Question: My friend, who has triple-negative breast cancer, is BRCA negative and had a recurrence, is now terminal with mets to the breast bone, lymph nodes and lungs. She is fighting for quality for life and won't be seeking chemo this time around because of the fatigue and weakness associated with [that]. Is there any kind of clinical trial you can suggest that would buy her more time that won't make her tired and weak quickly? I really care for my friend and would like to think there is something she can take to slow the progression of her cancer.

Dr. Sledge: The answer to this question depends a great deal on what prior therapies your friend has had. Most chemotherapy agents (the principal available therapies for TNBC) promote fatigue to varying degrees, though if the fatigue and weakness are related to the cancer itself (for instance, anemia related to bone marrow involvement), then in some cases a response to therapy will decrease fatigue and improve quality of life.

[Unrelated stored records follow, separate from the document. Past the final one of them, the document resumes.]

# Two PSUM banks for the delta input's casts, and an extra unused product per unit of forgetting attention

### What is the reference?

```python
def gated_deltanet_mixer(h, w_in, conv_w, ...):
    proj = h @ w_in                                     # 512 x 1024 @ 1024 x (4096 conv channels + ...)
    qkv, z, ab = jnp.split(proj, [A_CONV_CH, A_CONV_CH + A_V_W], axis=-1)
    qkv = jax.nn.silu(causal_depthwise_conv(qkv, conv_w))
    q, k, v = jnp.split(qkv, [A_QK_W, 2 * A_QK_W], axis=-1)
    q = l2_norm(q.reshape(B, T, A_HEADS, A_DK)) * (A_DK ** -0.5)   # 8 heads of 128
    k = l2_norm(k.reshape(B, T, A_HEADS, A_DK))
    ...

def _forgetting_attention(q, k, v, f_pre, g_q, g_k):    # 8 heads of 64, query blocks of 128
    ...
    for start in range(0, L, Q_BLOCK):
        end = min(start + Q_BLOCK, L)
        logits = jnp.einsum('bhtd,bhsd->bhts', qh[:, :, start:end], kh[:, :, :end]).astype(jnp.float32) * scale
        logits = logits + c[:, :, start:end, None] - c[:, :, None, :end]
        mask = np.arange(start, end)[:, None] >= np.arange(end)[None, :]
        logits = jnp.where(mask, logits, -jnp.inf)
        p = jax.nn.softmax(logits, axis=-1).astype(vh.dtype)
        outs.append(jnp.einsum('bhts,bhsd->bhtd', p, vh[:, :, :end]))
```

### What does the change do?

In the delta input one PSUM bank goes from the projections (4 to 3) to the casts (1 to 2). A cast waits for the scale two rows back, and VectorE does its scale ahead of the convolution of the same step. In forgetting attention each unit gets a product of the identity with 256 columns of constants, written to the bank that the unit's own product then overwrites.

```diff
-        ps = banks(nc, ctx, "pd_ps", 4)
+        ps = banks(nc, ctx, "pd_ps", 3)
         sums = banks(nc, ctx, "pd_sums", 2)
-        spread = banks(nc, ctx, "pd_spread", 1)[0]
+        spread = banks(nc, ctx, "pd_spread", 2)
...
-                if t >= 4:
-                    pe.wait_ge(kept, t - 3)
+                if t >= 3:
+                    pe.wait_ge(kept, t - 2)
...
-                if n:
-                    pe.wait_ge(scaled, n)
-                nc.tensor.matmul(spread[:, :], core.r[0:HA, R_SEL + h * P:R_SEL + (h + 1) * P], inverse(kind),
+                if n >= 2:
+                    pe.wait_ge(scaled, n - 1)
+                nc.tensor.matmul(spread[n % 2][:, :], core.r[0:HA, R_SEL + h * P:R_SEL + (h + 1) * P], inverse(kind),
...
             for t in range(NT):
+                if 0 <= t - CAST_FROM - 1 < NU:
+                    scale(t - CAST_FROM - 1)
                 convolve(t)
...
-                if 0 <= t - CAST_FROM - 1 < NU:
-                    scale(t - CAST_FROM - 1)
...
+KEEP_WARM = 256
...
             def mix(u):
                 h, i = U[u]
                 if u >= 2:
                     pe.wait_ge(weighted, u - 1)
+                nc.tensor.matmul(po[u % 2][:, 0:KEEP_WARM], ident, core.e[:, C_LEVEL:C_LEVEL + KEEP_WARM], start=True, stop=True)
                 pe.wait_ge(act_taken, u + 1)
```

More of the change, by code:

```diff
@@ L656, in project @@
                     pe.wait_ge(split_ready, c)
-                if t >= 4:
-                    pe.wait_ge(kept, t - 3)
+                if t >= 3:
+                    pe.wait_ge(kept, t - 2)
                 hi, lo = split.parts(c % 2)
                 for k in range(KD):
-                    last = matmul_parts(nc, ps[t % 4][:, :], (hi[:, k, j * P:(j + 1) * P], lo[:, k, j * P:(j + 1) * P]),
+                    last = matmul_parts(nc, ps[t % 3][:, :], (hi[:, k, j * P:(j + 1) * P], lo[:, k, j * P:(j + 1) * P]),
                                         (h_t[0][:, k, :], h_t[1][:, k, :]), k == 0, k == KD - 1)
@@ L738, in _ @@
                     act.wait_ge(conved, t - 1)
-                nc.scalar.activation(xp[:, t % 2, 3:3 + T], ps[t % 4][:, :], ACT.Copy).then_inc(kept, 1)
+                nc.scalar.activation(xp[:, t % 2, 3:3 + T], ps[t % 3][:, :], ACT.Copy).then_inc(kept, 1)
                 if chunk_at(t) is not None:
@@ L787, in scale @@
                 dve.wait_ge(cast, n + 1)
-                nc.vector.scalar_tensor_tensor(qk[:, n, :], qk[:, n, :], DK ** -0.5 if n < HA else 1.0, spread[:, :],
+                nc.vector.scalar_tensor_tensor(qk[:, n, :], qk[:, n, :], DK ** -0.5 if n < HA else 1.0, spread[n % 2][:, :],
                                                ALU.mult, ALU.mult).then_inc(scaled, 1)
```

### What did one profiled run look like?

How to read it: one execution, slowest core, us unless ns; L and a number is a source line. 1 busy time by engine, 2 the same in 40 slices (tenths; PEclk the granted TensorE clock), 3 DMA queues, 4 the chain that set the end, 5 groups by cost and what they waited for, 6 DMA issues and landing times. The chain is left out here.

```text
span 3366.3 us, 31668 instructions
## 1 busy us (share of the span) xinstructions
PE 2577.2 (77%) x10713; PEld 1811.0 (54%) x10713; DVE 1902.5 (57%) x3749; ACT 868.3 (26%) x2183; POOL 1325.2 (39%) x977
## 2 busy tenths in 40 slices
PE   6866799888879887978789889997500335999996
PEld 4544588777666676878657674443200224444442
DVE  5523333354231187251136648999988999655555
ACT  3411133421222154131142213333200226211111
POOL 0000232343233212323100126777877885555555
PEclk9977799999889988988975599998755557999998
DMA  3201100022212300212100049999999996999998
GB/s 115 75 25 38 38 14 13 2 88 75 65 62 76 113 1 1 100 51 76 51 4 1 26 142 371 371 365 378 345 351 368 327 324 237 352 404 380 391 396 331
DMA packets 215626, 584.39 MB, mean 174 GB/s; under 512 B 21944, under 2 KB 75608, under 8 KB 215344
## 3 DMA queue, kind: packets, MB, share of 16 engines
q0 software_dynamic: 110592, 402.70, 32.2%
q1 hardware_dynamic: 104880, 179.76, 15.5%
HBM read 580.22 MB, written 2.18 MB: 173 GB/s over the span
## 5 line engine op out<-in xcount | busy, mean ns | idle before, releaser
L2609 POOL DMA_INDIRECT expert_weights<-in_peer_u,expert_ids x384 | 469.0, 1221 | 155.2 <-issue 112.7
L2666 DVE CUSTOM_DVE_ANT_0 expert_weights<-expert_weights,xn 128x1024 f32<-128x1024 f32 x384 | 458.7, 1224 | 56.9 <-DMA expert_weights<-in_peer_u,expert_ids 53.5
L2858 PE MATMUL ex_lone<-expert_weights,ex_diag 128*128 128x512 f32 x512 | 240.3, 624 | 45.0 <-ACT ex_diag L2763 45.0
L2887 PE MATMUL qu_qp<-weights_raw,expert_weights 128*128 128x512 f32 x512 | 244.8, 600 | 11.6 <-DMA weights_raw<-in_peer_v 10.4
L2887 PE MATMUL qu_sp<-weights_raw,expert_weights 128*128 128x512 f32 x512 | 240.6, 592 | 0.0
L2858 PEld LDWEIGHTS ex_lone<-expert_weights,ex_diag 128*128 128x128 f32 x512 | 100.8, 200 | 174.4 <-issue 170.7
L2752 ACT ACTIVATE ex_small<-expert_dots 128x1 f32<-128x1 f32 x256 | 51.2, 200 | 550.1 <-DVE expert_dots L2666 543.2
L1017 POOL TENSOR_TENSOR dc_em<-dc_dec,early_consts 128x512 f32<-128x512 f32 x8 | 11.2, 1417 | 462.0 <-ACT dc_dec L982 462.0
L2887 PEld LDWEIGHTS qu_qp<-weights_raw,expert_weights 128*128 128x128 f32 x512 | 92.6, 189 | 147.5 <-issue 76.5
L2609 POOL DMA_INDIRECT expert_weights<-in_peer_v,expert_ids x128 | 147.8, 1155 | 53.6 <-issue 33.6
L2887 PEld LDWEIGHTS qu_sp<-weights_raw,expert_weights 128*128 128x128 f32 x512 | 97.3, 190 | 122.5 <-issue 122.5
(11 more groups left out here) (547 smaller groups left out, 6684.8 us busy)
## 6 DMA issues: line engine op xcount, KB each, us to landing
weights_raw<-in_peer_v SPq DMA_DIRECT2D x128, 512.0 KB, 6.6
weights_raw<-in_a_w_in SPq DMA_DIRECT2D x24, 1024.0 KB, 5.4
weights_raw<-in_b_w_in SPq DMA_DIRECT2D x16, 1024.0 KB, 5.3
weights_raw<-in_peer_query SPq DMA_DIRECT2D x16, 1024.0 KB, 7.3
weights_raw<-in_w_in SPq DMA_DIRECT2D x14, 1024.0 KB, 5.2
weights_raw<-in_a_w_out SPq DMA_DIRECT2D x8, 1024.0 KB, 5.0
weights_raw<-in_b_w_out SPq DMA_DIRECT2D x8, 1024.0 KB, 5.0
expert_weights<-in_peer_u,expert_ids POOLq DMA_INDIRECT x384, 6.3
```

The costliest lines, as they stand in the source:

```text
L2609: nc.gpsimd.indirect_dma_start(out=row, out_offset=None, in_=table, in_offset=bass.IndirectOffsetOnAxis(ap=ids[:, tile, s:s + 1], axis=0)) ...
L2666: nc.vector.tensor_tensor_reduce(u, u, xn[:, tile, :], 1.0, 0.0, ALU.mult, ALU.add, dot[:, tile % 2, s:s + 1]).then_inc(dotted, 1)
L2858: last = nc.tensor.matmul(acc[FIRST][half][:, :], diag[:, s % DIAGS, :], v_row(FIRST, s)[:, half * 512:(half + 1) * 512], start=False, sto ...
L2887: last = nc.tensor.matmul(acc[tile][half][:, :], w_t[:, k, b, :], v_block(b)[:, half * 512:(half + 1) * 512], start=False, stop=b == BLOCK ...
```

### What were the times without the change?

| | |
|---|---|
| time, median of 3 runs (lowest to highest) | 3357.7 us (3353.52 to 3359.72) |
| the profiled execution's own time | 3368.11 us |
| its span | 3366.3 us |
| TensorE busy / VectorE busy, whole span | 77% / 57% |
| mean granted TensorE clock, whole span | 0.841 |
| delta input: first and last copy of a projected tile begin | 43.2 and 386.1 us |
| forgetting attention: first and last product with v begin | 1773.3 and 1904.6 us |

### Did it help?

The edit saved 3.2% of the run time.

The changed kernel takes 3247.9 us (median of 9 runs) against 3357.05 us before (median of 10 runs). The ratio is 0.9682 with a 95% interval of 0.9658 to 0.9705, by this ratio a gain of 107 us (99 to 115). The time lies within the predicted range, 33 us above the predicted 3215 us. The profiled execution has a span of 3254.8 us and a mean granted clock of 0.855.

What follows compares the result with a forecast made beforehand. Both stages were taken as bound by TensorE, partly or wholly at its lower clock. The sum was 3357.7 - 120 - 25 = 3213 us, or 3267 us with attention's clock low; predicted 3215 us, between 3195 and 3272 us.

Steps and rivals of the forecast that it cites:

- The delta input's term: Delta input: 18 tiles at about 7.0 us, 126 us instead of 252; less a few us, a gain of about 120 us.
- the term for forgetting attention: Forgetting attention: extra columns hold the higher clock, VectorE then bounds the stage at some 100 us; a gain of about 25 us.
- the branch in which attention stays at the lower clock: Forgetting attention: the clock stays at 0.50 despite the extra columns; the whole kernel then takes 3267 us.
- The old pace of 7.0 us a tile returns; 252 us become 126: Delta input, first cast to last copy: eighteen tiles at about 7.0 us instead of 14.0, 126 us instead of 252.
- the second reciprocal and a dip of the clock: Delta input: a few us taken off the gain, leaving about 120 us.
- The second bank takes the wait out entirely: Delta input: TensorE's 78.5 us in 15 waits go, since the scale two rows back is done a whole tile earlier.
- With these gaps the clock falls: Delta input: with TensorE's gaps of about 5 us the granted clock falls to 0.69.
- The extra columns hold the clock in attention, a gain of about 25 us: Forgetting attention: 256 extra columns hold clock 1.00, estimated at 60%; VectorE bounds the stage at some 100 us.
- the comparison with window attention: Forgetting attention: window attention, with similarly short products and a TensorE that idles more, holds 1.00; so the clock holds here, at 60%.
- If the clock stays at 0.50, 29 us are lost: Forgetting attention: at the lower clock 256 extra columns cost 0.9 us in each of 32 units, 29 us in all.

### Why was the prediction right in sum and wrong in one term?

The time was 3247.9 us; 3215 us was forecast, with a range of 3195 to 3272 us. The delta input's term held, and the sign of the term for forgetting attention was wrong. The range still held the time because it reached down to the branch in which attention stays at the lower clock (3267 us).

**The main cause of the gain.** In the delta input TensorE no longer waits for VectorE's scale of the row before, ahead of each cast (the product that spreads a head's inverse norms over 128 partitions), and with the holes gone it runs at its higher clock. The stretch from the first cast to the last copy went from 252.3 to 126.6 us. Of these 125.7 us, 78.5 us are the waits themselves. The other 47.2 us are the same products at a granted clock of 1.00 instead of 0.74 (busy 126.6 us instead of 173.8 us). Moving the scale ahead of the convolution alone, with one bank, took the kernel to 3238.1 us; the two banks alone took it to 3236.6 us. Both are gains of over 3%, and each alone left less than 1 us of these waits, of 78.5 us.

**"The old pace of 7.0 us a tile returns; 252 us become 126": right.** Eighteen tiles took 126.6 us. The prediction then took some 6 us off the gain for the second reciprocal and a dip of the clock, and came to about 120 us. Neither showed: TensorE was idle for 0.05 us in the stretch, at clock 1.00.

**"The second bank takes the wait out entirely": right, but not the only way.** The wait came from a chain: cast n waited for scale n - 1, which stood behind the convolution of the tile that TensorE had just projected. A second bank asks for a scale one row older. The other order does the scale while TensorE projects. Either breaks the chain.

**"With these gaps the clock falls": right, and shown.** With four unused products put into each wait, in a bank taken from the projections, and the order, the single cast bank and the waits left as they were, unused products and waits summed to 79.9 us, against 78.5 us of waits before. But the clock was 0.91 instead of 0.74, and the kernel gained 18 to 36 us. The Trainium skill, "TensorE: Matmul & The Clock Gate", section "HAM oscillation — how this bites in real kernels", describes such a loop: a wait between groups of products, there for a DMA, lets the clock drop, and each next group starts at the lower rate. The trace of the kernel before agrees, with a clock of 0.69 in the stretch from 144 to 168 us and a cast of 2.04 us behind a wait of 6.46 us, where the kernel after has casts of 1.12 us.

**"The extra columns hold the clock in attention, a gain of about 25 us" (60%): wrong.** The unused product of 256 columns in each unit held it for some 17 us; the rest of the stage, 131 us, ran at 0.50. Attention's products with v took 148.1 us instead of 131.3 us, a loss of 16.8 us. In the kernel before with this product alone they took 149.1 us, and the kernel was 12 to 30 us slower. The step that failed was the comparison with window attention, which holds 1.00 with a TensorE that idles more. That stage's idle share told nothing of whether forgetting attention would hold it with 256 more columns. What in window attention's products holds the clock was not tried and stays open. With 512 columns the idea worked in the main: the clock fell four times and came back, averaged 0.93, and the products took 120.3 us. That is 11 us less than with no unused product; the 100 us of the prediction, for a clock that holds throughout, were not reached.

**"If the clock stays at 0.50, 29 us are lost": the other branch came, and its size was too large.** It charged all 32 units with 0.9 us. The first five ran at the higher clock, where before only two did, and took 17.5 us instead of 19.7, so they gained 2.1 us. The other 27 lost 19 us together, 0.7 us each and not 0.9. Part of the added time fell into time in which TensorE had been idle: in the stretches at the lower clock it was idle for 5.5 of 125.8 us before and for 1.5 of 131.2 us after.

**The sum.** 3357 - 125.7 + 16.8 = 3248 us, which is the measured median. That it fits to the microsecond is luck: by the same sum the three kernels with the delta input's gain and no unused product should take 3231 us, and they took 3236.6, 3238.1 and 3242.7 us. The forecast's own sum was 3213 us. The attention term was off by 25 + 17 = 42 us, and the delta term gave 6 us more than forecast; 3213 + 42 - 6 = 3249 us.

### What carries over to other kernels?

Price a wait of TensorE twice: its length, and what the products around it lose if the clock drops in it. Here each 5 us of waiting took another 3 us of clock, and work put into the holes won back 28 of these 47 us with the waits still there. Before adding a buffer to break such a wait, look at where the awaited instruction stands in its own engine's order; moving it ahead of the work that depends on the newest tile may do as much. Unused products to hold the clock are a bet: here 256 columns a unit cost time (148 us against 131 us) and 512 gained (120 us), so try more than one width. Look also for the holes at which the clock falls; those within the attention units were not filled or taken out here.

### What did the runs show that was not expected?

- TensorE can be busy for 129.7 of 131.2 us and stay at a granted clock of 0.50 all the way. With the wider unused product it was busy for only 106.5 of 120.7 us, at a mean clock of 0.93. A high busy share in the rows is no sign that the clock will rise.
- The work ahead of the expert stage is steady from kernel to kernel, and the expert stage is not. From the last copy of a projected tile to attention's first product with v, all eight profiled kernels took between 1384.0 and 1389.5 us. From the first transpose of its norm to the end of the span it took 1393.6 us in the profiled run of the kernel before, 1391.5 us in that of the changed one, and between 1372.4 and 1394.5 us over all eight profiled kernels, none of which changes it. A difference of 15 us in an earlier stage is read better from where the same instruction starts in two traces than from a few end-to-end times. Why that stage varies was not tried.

It is also important to point out that how long a woman receives therapy for advanced breast cancer should always be the woman’s decision based upon open and forthright discussions with her oncologist as to her likelihood of benefit and harm with available agents.

Question: I heard there's a new drug for triple-negative breast cancer on the horizon that's better than sunitinib (Sutent) and lapatinib (Tykerb). Do you know what this new drug is? Is this a new clinical trial for triple-negative breast cancer?

Dr. Sledge: There are large numbers of novel agents being tested for TNBC, though no particular agent is so far along that I would consider it a “slam-dunk” to come on the market in the near future. What many of us thought of as the best bet for rapid approval, the PARP inhibitor that looked so good in Phase II trials in 2009, has recently failed to meet its primary endpoints in a recently reported Phase III trial.